Activity: Copy the data exactly from the line that contains "1. The hunks, in order." through the line that contains "- Pool: pairs", keeping both end lines and leaving out everything else.

Records supplied:
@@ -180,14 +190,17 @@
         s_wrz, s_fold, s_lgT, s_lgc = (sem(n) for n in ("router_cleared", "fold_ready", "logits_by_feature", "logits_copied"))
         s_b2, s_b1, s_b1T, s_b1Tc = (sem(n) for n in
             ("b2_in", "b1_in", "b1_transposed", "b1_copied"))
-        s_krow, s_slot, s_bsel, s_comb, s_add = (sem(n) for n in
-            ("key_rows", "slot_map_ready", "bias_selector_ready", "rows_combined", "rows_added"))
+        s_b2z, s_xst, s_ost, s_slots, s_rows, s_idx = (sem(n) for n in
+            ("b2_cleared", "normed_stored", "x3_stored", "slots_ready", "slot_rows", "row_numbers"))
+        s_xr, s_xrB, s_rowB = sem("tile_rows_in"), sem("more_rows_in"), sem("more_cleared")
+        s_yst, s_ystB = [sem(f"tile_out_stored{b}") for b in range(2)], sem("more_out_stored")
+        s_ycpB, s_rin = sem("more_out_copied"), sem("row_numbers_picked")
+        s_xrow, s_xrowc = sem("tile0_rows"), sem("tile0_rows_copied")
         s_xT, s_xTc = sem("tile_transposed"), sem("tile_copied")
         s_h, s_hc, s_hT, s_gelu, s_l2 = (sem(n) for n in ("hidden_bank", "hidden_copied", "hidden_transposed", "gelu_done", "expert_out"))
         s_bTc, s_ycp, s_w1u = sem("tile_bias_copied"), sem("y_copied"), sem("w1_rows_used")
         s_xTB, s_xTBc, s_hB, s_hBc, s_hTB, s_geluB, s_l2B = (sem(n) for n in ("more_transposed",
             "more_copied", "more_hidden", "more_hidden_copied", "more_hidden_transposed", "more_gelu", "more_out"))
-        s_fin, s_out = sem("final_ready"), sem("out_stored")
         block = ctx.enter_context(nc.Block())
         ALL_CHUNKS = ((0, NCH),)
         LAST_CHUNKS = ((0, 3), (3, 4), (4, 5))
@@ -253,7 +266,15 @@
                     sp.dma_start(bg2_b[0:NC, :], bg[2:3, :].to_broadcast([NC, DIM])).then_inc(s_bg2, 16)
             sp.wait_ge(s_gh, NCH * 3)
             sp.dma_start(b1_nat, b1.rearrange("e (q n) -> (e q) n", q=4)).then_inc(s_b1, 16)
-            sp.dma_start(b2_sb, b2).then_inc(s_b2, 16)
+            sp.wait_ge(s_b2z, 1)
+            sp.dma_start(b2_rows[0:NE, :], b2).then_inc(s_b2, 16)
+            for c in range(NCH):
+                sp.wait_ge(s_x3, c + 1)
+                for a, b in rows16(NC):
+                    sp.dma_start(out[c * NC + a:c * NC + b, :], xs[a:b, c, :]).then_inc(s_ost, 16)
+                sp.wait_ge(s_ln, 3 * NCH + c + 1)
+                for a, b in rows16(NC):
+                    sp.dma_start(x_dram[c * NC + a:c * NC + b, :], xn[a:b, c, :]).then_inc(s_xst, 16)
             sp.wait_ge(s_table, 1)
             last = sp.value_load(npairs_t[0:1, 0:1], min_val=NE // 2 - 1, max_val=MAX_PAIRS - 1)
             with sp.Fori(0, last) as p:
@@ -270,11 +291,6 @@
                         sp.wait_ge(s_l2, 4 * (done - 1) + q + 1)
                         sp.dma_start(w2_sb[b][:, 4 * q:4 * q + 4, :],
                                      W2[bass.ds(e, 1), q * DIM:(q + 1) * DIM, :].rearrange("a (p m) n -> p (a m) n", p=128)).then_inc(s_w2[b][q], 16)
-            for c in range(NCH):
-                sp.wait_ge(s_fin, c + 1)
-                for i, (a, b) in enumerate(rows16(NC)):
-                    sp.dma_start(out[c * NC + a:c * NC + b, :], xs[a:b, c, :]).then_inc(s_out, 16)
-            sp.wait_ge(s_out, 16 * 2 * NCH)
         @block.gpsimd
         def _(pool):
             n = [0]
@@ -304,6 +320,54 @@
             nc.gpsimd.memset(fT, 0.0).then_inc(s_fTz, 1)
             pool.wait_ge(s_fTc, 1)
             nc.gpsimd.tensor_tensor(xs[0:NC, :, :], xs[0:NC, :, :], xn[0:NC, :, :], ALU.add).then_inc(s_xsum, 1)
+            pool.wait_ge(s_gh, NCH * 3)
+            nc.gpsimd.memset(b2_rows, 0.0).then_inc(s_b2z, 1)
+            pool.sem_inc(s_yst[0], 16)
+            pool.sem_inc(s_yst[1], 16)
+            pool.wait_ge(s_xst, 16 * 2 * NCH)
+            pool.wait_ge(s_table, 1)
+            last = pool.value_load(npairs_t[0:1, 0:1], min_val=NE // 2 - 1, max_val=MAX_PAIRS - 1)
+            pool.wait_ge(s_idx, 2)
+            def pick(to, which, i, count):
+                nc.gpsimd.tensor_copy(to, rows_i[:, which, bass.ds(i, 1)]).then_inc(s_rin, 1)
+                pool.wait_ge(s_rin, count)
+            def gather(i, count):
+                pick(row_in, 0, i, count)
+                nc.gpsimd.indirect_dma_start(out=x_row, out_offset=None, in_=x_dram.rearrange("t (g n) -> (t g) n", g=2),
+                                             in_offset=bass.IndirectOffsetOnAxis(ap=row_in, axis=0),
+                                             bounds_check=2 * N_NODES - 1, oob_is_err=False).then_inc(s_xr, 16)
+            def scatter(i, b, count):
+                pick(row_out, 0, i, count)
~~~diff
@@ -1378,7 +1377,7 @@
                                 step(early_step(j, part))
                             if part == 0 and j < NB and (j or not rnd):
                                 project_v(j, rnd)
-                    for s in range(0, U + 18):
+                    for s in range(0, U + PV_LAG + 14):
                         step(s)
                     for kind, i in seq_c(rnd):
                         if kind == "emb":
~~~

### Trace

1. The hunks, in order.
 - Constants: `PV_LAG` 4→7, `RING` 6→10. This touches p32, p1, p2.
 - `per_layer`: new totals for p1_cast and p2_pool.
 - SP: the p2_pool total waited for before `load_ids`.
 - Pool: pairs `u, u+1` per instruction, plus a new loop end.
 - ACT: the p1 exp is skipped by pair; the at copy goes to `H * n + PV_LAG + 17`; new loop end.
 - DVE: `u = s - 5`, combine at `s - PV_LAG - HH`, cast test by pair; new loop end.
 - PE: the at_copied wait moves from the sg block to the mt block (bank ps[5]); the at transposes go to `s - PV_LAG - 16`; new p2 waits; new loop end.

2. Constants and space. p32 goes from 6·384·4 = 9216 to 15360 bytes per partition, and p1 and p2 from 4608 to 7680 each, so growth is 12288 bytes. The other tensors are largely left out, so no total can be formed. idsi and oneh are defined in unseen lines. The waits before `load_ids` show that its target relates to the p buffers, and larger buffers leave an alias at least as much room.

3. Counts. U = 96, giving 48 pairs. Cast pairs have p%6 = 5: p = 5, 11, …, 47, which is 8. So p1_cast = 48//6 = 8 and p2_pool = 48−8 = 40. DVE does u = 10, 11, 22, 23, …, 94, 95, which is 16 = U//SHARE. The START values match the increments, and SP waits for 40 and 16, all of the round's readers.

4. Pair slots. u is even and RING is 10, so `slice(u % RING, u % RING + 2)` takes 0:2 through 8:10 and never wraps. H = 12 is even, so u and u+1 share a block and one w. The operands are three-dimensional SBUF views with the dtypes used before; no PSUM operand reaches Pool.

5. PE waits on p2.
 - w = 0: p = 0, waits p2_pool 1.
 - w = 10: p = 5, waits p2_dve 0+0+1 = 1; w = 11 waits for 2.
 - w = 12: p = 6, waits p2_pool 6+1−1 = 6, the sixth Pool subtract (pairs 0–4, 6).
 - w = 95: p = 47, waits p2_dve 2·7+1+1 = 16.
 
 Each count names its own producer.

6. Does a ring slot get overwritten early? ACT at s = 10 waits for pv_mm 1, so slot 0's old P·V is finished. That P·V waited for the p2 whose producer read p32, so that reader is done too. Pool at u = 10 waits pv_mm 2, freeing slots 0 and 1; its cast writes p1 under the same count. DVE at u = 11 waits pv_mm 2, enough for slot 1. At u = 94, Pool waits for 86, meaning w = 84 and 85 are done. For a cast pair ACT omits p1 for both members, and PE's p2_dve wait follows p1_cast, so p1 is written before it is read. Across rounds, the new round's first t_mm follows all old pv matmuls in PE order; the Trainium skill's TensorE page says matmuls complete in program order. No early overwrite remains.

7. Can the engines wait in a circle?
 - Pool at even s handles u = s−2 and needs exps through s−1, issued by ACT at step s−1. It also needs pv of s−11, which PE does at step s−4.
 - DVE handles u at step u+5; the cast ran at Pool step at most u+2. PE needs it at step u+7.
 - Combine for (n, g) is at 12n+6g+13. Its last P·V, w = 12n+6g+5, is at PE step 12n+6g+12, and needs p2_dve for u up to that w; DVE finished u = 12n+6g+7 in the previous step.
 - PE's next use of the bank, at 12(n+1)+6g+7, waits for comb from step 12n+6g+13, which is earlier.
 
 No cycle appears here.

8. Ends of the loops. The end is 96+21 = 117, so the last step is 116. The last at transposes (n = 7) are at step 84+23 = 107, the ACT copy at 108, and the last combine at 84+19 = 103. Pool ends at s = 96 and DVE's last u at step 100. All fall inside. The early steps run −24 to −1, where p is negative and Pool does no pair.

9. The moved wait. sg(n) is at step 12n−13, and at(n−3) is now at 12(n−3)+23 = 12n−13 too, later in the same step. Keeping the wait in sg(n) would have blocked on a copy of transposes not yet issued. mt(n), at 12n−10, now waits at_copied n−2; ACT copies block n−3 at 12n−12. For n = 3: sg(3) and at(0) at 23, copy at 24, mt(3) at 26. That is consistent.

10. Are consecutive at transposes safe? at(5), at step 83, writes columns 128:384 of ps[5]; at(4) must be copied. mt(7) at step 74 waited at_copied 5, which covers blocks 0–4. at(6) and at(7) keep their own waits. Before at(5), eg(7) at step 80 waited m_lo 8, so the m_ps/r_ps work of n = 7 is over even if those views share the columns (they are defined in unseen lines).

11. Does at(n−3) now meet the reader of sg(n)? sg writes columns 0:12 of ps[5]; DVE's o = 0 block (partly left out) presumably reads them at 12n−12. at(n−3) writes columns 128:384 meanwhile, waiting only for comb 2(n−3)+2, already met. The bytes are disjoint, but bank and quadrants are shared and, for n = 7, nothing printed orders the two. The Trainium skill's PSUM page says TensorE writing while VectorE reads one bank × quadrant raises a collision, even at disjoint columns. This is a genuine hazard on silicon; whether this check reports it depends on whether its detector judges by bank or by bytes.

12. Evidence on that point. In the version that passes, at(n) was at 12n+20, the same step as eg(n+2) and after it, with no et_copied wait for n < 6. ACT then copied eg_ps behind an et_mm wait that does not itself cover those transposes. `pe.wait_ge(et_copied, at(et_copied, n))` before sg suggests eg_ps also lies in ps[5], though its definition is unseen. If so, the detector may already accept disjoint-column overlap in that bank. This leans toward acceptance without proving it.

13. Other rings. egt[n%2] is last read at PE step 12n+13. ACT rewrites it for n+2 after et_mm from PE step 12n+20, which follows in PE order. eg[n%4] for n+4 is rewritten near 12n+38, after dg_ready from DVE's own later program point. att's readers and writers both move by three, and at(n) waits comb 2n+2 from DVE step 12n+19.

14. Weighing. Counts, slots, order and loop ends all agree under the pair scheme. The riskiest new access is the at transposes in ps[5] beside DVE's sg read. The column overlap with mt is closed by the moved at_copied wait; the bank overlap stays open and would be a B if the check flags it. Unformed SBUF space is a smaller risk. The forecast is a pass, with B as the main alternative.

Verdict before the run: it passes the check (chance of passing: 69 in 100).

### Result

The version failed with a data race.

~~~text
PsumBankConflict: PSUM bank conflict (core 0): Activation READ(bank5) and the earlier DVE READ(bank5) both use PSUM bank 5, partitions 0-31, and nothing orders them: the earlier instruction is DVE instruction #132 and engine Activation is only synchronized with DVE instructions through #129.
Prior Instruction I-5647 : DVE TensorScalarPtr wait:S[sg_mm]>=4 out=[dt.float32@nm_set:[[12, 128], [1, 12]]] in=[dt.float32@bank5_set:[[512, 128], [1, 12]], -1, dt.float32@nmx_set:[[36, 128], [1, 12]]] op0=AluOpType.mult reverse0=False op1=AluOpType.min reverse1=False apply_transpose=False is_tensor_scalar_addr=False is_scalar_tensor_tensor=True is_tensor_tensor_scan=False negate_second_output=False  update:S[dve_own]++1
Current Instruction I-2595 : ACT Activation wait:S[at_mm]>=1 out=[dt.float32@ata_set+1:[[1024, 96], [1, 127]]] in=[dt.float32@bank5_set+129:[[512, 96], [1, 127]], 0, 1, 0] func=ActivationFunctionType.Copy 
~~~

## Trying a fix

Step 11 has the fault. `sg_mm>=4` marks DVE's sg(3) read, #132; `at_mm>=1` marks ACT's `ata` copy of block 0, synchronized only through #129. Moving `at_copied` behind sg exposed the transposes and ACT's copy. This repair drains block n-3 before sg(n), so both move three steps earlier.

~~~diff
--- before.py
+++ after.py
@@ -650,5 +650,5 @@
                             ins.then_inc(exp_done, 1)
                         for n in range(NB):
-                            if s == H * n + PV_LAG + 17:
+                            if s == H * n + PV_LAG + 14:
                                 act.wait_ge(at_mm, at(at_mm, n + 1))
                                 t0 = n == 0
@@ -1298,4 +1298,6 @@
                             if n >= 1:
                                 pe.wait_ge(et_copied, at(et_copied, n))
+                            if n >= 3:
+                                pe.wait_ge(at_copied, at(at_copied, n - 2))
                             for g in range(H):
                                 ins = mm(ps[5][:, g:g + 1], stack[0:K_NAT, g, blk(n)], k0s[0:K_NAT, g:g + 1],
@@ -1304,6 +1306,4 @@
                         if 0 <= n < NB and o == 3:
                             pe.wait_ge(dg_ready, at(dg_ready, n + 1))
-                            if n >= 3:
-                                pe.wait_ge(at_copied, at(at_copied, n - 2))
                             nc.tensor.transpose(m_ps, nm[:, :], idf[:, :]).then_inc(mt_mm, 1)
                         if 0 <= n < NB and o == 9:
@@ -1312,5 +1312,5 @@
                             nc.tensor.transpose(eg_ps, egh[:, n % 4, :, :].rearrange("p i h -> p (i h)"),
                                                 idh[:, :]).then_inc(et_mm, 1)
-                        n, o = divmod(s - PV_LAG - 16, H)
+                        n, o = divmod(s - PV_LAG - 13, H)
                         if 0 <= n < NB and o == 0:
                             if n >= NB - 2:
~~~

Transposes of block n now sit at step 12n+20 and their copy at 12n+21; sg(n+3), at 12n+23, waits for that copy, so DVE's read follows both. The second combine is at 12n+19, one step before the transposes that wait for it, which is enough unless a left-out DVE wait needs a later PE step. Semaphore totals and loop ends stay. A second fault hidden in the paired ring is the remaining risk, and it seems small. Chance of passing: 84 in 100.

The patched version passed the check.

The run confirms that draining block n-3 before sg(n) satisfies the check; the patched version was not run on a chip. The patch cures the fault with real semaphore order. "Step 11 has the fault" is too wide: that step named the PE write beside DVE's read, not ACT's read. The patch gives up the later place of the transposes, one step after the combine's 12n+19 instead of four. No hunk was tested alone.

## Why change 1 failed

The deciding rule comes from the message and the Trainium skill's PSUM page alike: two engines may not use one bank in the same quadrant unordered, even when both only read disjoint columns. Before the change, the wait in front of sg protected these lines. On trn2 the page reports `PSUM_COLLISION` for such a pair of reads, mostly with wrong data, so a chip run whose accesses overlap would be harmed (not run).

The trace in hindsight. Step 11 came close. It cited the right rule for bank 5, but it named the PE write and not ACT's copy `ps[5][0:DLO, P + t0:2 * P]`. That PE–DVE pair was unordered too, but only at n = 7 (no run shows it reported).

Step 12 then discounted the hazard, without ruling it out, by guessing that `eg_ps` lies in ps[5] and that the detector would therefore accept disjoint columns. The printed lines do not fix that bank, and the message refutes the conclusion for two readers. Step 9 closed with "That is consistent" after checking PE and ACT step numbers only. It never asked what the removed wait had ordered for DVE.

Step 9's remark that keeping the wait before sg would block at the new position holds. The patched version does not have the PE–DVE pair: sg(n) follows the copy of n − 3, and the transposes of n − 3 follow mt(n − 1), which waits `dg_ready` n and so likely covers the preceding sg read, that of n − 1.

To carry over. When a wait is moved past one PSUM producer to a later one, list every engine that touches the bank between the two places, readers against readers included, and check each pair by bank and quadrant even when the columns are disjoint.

Result for this exercise:
1. The hunks, in order.
 - Constants: `PV_LAG` 4→7, `RING` 6→10. This touches p32, p1, p2.
 - `per_layer`: new totals for p1_cast and p2_pool.
 - SP: the p2_pool total waited for before `load_ids`.
 - Pool: pairs `u, u+1` per instruction, plus a new loop end.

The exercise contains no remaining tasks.